Pocas veces se ha dicho que el perro como el caballo, el arcabuz y la ballesta fueron las principales armas que usaron los españoles, no sólo para someter sino para aniquilar a los indígenas. No se crea sin embargo, que el perro de guerra fue una invención hispana. Era empleado en la antigüedad por griegos, romanos y bárbaros, como un verdadero combatiente, pero fue en América donde participó en las luchas entre europeos y naturales, con mayor fuerza que en el Viejo Continente.

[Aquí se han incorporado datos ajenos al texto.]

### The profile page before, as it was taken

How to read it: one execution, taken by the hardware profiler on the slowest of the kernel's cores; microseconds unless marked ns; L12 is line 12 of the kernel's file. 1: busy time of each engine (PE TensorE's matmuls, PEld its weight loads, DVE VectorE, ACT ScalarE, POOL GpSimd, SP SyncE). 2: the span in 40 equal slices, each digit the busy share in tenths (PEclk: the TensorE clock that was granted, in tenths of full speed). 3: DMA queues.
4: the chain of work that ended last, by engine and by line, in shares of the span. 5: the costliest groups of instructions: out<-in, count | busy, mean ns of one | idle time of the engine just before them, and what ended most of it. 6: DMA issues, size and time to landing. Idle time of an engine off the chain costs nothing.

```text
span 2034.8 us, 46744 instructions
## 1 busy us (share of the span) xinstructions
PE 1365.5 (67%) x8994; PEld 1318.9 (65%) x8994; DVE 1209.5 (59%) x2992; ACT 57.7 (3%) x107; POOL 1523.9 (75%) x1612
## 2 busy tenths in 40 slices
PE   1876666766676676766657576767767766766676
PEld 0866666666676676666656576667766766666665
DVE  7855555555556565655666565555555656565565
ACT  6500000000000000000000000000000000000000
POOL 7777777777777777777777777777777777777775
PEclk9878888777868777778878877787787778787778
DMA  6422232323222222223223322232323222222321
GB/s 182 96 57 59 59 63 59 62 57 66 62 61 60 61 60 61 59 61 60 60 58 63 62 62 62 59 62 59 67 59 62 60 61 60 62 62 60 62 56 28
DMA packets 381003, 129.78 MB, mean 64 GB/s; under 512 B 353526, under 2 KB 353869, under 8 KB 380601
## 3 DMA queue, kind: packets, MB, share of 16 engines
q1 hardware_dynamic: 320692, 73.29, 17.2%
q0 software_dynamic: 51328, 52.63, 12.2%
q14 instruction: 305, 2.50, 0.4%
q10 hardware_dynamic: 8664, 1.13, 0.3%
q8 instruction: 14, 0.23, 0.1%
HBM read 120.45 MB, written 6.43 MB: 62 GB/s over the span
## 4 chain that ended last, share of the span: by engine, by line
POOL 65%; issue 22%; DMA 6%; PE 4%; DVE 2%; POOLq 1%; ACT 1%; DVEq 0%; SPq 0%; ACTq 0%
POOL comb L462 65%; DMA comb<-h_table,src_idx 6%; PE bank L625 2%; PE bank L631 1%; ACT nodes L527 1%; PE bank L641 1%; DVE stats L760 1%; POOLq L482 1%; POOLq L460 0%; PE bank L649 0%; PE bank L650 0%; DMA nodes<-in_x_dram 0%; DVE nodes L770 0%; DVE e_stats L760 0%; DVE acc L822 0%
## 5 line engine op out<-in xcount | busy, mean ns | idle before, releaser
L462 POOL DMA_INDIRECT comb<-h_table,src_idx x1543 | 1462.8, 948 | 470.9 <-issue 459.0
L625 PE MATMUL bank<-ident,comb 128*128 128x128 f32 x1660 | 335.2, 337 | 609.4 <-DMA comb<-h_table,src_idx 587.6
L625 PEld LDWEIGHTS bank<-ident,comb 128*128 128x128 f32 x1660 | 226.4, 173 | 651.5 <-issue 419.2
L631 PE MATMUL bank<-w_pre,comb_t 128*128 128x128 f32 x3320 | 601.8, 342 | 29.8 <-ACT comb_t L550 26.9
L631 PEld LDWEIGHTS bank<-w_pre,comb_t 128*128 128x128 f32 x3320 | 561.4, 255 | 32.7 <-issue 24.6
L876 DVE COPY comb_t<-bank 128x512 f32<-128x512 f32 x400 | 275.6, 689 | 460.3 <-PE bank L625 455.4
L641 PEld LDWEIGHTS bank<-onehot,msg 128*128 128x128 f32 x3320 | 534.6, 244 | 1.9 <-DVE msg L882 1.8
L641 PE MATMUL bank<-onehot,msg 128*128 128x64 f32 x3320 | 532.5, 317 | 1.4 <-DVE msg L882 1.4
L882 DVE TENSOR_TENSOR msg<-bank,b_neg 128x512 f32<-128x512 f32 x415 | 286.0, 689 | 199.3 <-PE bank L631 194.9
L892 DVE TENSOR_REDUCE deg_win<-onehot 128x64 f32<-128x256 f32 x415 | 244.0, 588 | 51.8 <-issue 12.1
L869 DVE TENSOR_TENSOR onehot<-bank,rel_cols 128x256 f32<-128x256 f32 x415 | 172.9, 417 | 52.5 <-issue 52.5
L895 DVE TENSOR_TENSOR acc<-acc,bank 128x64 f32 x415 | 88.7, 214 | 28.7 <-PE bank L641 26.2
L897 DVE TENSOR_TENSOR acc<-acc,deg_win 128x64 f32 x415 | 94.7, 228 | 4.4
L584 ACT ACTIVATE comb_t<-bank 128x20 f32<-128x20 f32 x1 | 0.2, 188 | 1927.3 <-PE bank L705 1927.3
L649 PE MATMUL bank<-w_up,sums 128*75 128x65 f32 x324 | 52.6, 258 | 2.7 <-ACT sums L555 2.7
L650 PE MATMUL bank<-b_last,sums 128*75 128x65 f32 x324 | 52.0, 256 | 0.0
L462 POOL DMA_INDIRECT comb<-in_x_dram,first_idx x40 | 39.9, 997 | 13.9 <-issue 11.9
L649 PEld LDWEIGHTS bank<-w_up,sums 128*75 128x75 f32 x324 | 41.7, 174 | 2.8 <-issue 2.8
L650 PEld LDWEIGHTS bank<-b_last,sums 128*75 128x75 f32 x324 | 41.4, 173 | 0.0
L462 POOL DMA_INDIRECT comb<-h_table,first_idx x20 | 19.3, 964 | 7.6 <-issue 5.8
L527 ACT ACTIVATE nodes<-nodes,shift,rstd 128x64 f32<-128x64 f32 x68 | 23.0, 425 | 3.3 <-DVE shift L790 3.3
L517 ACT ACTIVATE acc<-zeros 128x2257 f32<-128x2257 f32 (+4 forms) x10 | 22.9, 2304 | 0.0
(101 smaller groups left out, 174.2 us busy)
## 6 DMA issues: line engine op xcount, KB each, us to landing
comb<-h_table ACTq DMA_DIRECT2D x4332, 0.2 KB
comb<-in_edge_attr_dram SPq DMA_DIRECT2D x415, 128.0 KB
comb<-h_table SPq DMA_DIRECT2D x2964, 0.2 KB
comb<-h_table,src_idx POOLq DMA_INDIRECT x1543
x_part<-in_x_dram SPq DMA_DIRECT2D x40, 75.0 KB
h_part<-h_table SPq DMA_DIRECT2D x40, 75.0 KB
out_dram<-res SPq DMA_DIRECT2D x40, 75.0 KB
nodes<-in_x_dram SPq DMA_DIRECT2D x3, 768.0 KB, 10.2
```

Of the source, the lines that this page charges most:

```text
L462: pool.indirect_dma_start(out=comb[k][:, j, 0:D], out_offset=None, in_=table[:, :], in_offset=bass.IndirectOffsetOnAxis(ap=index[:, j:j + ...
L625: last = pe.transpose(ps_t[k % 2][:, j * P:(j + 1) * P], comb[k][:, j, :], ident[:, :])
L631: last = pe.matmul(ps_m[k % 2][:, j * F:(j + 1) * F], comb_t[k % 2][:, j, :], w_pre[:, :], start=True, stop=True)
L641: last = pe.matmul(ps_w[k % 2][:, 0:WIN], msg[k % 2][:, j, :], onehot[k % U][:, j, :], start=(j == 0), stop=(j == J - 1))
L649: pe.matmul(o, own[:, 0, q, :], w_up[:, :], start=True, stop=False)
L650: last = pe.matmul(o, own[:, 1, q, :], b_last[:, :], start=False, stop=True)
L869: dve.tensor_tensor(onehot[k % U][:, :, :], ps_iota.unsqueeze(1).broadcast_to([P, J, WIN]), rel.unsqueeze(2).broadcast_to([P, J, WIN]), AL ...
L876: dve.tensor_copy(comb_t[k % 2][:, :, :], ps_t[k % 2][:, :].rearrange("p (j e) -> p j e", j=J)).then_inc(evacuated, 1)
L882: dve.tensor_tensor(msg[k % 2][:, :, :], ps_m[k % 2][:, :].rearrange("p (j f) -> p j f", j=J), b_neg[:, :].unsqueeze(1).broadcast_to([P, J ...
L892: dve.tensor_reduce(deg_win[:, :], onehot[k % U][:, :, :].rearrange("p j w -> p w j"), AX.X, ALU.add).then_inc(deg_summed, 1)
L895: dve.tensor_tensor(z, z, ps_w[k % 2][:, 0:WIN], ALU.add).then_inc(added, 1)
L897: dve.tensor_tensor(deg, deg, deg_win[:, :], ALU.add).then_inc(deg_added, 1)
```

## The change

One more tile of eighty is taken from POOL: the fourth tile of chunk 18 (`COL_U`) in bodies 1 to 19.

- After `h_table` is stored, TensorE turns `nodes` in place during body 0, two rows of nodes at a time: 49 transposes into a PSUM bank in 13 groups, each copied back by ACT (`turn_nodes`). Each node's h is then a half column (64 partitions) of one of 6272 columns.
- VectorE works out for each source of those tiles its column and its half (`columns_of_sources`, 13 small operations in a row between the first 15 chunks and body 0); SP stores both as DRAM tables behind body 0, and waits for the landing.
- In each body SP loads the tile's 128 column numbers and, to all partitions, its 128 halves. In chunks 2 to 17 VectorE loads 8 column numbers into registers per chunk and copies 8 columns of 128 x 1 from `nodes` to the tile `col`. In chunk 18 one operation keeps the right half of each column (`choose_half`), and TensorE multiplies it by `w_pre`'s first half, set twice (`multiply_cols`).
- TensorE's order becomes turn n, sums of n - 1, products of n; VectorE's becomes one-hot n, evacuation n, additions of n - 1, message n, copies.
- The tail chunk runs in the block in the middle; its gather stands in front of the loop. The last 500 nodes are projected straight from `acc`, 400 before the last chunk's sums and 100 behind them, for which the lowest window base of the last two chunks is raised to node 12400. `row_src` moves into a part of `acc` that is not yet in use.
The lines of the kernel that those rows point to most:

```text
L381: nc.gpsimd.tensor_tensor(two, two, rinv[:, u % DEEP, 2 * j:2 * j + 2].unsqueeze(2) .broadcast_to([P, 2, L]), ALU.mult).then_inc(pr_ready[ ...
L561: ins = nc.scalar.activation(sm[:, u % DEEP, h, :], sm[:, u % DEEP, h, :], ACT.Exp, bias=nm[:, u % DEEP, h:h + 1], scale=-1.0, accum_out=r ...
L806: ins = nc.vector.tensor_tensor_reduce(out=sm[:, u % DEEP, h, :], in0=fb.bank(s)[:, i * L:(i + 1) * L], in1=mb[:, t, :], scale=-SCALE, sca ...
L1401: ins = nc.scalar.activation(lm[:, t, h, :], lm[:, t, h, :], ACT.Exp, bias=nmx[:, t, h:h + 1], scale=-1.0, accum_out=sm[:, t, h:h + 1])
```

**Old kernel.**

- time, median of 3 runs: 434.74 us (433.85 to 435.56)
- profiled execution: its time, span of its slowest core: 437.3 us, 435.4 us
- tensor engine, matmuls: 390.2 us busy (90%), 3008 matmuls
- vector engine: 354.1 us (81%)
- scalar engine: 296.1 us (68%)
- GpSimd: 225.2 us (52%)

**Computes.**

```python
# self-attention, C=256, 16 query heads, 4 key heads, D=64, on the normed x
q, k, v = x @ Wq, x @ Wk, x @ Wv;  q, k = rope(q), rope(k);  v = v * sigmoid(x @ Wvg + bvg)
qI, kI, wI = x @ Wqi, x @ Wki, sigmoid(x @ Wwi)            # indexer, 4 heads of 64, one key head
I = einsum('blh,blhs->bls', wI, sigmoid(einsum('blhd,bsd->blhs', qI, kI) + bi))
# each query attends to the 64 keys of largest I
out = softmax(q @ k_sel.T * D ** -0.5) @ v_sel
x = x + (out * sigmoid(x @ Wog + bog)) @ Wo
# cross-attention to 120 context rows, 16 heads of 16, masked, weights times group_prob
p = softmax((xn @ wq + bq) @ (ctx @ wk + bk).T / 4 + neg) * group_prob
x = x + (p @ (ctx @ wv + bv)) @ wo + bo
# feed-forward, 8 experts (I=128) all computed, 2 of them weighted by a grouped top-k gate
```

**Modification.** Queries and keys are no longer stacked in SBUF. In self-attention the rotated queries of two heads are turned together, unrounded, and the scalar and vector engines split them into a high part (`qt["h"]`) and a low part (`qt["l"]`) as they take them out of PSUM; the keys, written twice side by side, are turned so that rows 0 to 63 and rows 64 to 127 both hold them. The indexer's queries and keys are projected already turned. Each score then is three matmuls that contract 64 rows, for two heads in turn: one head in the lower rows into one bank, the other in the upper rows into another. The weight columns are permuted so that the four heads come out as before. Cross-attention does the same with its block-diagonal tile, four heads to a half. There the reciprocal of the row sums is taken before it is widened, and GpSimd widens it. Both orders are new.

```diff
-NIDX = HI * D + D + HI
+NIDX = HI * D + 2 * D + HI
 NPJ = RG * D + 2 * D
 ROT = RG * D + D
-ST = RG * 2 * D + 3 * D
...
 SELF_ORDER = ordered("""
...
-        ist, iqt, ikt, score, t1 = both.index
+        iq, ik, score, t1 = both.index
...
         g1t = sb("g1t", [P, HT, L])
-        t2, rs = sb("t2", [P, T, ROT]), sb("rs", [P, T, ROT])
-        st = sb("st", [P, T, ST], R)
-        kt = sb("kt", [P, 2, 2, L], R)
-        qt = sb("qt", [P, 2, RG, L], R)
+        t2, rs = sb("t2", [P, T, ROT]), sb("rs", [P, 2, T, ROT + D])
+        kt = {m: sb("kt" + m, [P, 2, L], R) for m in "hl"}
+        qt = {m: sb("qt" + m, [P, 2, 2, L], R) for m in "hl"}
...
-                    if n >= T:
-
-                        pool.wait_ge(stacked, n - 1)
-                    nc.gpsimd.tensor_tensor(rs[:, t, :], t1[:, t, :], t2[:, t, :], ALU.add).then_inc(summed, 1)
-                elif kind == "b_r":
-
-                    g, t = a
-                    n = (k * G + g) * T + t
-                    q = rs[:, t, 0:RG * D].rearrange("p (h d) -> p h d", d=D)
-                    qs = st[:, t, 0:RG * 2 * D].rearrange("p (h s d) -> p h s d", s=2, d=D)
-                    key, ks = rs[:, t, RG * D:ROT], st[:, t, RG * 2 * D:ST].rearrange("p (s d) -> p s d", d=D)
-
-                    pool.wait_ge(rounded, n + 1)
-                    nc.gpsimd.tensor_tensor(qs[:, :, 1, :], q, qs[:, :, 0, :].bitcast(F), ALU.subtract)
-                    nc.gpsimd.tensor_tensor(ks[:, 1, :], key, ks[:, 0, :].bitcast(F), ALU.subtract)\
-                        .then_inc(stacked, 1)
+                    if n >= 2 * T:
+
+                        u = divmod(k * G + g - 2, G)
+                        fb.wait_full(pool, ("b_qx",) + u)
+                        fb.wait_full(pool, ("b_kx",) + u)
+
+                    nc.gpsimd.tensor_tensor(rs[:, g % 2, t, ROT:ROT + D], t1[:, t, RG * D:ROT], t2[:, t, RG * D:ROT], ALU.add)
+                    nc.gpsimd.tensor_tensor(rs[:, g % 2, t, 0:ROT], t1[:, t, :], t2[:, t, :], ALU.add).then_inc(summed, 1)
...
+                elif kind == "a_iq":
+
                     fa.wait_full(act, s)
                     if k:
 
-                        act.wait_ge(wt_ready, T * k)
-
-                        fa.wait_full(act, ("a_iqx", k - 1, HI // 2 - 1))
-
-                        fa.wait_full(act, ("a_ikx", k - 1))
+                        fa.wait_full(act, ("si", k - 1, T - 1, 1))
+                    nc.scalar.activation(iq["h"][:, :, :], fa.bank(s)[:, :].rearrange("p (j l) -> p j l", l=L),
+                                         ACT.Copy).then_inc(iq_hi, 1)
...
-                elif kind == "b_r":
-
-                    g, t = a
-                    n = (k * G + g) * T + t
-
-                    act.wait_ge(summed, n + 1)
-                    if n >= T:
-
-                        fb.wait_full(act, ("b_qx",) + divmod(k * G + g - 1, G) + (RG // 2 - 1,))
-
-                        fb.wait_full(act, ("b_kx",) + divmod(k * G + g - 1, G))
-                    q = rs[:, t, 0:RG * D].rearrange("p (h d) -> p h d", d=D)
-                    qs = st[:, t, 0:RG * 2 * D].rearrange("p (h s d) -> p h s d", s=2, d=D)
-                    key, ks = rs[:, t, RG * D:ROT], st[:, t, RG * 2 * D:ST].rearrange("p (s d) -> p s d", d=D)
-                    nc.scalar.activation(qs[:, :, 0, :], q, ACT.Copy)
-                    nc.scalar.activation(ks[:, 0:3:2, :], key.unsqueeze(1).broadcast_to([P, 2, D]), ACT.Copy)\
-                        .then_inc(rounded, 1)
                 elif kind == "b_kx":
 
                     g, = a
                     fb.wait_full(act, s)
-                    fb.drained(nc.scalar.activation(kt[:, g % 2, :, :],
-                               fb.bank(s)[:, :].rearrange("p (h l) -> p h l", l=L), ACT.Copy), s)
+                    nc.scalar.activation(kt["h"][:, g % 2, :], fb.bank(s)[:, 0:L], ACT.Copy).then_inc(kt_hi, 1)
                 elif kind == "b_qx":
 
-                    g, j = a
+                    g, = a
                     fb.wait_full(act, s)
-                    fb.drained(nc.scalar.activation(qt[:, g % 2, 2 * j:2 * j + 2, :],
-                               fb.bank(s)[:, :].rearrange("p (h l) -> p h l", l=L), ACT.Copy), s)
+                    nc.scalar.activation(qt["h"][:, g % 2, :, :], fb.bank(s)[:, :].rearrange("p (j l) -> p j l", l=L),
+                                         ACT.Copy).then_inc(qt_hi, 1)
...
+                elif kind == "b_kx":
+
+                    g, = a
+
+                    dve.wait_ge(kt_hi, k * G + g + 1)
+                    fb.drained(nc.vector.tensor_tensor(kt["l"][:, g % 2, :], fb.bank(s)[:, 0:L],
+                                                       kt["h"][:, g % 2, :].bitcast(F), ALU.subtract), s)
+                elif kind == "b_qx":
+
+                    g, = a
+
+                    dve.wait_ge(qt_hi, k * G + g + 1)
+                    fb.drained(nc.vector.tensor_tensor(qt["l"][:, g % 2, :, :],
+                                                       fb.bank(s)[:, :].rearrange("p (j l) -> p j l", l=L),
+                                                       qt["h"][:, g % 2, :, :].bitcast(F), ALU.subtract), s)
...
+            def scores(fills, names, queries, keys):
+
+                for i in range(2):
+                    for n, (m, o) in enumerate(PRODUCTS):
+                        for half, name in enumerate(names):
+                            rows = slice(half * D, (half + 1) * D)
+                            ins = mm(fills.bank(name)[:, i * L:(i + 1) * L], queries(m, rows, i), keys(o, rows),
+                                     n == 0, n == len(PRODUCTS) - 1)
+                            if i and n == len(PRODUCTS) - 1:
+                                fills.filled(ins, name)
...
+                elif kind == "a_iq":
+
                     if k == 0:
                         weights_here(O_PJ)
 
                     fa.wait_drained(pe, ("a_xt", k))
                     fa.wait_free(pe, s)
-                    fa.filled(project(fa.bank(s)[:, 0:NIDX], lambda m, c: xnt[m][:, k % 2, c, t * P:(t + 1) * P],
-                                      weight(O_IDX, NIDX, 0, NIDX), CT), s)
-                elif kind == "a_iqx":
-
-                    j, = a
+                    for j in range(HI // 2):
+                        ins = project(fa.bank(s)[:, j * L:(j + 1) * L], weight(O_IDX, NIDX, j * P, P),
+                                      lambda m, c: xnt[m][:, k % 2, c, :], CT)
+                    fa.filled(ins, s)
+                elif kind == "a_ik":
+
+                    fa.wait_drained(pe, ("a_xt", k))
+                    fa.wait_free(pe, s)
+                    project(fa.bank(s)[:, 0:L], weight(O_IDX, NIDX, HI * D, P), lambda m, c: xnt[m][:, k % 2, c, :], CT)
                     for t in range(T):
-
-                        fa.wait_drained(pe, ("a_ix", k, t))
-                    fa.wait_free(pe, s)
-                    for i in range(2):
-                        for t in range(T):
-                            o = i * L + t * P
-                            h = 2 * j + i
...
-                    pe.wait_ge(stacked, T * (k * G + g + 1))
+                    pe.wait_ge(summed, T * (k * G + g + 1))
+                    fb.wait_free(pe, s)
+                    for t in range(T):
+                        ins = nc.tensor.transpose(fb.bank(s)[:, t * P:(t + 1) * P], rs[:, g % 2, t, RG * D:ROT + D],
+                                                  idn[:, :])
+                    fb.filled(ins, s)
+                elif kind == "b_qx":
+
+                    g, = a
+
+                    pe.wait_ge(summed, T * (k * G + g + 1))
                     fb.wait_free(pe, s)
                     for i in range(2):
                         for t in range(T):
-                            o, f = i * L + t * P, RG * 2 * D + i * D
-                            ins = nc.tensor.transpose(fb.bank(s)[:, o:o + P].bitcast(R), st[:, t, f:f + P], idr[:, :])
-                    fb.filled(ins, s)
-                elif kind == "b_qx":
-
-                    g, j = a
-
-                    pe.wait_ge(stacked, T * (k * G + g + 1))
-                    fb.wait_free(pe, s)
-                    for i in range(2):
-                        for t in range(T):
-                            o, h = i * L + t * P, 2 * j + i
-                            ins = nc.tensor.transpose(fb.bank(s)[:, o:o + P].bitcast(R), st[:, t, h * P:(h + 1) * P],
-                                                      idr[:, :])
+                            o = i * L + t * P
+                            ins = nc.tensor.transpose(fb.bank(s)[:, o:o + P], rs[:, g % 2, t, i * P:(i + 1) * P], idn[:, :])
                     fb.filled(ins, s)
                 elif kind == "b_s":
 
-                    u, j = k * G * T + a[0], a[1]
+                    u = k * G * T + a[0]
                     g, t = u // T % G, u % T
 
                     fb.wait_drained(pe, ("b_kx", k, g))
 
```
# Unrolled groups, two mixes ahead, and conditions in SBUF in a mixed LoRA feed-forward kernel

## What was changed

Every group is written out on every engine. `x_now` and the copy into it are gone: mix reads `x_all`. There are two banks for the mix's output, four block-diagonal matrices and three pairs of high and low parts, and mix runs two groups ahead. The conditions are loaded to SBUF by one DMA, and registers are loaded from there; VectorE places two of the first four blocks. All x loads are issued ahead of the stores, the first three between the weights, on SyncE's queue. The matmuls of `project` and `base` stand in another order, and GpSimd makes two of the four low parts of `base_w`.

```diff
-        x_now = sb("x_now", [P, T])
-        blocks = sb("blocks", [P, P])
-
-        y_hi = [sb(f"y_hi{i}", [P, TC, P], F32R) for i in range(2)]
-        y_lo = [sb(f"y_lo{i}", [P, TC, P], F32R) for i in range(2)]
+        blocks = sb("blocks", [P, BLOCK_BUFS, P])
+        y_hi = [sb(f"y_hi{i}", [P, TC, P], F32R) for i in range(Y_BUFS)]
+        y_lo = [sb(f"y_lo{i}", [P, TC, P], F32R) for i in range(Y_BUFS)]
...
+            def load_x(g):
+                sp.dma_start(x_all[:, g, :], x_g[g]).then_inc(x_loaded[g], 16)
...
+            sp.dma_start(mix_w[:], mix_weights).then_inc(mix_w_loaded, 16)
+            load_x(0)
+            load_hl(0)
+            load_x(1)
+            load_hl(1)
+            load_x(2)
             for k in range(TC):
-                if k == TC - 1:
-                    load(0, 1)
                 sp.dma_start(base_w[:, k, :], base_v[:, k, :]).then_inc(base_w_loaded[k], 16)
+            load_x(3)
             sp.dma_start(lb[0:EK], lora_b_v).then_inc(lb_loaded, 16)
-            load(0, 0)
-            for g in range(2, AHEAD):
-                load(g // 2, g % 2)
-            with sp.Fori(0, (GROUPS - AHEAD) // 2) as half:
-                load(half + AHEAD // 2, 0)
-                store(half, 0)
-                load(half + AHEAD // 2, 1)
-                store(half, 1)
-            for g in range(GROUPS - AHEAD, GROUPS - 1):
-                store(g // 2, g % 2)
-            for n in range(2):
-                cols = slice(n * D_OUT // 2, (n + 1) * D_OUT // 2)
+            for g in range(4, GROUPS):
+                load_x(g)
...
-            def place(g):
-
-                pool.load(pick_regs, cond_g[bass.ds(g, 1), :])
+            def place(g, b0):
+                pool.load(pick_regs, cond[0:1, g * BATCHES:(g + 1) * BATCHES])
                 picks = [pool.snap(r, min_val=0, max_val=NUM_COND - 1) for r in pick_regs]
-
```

Penetrando ahora en la médula del asunto, vamos a demostrar hasta que punto el perro, animal ignorado en América, se constituyó en el arma secreta del Siglo XVI.
El primero que apeló a la bravura de los perros de presa para esclavizar a los hombres primitivos del Nuevo Mundo fue el mismísimo Cristóbal Colón, quien en su segundo viaje trajo a tierras americanas una jauría de perros alanos. Unos grabados de la portada de “Historia de los Castellanos en las Islas de Tierra Firme y del Mar Océano” de Antonio Herrera, así lo documenta.
Con veinte alanos de pelo bermejo y hocicos negros, sostuvo el almirante un sangriento combate con los indios de La Española. Y desde entonces, la participación en la guerra de la conquista de estos perros de lucha constituyó un recurso despiadado que costó la vida de millares de indios.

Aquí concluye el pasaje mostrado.